In contrast, our controller uses a compact Sugeno-type ANFIS with 49 rules and 3 outputs, requiring only basic arithmetic operations per control step. The inference complexity is $\mathcal{O}\left(147\right)$, enabling efficient execution on microcontrollers or DSPs. Combined with fully offline GA optimization, the framework supports real-time adaptive control while remaining lightweight and hardware-friendly.

5. Conclusions

This study presents a hybrid adaptive control strategy for temperature regulation in SPAD-based detection systems by combining GA optimization with an ANFIS-based PID controller. The proposed GA-ANFIS-PID framework effectively addresses the nonlinearities and uncertainties of thermoelectric cooling systems, achieving improved control accuracy, robustness, and real-time adaptability compared to conventional and GA-tuned PID methods.

Simulation results demonstrate that the GA module generates high-quality PID datasets across diverse conditions, enabling the ANFIS to generalize effectively. The controller achieves reduced overshoot, faster settling time, and superior disturbance rejection under various test scenarios, including step inputs, zero damping, and unstable dynamics. Compared with existing methods, it exhibits strong adaptability in time-varying environments.

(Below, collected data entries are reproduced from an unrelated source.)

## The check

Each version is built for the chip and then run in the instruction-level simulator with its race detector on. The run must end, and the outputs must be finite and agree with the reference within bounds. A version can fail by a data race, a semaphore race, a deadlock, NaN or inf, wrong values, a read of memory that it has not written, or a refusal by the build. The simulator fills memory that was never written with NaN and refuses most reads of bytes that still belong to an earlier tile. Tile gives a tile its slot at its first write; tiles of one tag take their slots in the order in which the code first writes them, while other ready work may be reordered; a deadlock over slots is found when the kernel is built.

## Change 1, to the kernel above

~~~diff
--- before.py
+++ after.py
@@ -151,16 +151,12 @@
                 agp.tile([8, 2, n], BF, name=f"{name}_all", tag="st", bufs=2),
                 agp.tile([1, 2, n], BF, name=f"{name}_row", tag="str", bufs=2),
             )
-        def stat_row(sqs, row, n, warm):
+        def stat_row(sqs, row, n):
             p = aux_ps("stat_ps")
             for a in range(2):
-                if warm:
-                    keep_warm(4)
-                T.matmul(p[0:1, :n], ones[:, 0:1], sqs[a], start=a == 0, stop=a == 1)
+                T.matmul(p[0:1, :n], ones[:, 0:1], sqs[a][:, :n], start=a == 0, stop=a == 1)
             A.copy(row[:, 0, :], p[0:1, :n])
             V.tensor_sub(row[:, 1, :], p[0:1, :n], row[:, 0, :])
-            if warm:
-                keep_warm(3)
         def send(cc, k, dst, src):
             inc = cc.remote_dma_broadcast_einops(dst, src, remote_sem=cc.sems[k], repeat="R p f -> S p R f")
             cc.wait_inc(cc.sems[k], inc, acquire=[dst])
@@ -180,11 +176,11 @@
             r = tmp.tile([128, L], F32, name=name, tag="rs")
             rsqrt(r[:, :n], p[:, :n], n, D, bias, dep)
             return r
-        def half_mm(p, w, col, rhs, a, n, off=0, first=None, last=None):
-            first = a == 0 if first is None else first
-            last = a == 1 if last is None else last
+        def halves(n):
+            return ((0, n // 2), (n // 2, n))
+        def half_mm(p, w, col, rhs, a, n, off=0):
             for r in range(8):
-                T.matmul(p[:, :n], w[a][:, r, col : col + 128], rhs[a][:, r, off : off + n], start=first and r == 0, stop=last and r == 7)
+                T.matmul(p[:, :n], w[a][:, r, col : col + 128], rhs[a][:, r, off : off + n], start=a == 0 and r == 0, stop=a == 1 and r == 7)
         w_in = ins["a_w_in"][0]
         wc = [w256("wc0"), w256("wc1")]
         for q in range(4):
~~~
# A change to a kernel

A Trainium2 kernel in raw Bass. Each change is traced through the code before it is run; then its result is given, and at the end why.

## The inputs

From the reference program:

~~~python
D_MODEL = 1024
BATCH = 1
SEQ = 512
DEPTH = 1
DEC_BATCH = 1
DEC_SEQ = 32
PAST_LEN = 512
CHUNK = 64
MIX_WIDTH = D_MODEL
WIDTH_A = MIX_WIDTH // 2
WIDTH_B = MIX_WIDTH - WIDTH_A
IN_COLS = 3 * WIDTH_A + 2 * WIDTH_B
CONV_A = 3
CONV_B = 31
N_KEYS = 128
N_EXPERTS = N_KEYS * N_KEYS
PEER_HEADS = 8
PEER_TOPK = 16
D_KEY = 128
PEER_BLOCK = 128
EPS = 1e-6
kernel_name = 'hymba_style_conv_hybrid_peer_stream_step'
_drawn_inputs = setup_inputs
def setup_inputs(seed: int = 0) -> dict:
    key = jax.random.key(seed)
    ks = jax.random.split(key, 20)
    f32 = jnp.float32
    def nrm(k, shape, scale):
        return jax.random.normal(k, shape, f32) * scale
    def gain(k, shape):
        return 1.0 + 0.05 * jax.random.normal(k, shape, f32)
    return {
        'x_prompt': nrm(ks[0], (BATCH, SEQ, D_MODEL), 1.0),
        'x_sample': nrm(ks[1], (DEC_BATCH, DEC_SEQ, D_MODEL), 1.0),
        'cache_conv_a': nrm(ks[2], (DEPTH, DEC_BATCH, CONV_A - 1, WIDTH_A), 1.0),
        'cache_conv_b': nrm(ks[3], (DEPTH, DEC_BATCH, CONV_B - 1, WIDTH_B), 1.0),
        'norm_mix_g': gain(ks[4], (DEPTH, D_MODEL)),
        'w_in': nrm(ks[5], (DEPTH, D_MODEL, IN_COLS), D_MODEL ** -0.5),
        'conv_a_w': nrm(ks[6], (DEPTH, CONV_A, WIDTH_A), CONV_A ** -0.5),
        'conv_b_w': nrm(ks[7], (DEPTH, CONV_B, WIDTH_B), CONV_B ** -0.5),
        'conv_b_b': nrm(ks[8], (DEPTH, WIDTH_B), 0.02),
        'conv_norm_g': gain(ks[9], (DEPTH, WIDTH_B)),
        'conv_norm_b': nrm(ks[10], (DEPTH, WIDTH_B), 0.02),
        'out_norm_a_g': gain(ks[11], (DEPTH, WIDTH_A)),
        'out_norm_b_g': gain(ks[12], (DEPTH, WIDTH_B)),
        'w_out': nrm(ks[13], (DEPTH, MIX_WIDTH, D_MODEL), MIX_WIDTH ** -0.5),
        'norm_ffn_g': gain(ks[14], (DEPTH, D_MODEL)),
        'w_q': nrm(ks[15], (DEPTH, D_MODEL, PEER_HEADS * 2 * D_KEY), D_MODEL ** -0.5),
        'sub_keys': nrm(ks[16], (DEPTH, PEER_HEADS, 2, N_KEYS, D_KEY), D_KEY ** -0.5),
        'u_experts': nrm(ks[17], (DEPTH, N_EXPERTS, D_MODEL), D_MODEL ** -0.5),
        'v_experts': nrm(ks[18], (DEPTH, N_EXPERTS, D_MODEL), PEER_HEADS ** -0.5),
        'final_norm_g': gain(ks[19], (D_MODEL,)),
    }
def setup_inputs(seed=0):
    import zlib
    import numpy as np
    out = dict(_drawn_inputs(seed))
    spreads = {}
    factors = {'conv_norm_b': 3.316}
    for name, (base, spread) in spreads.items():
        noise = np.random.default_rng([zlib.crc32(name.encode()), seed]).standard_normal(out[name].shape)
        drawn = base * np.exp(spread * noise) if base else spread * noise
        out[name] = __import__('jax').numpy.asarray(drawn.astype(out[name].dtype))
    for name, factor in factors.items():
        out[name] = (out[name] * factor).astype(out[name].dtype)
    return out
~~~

Nevertheless, the current validation is limited to simulations based on a verified TEC-SPAD model. Practical deployment may face challenges such as sensor delay, actuator saturation, and real-time computational constraints. In addition, the offline-trained ANFIS model may require retraining when faced with significant system changes.

Future work will focus on embedded implementation using DSP platforms and hardware-in-the-loop (HIL) testing. Deployment constraints like processing latency and memory usage will be examined to ensure applicability to real-world systems. Physical validation will be conducted in future work using real-time implementation on a microcontroller-based TEC regulation platform. Moreover, combining this approach with reinforcement learning or model predictive control may further improve adaptability in complex and uncertain thermal environments.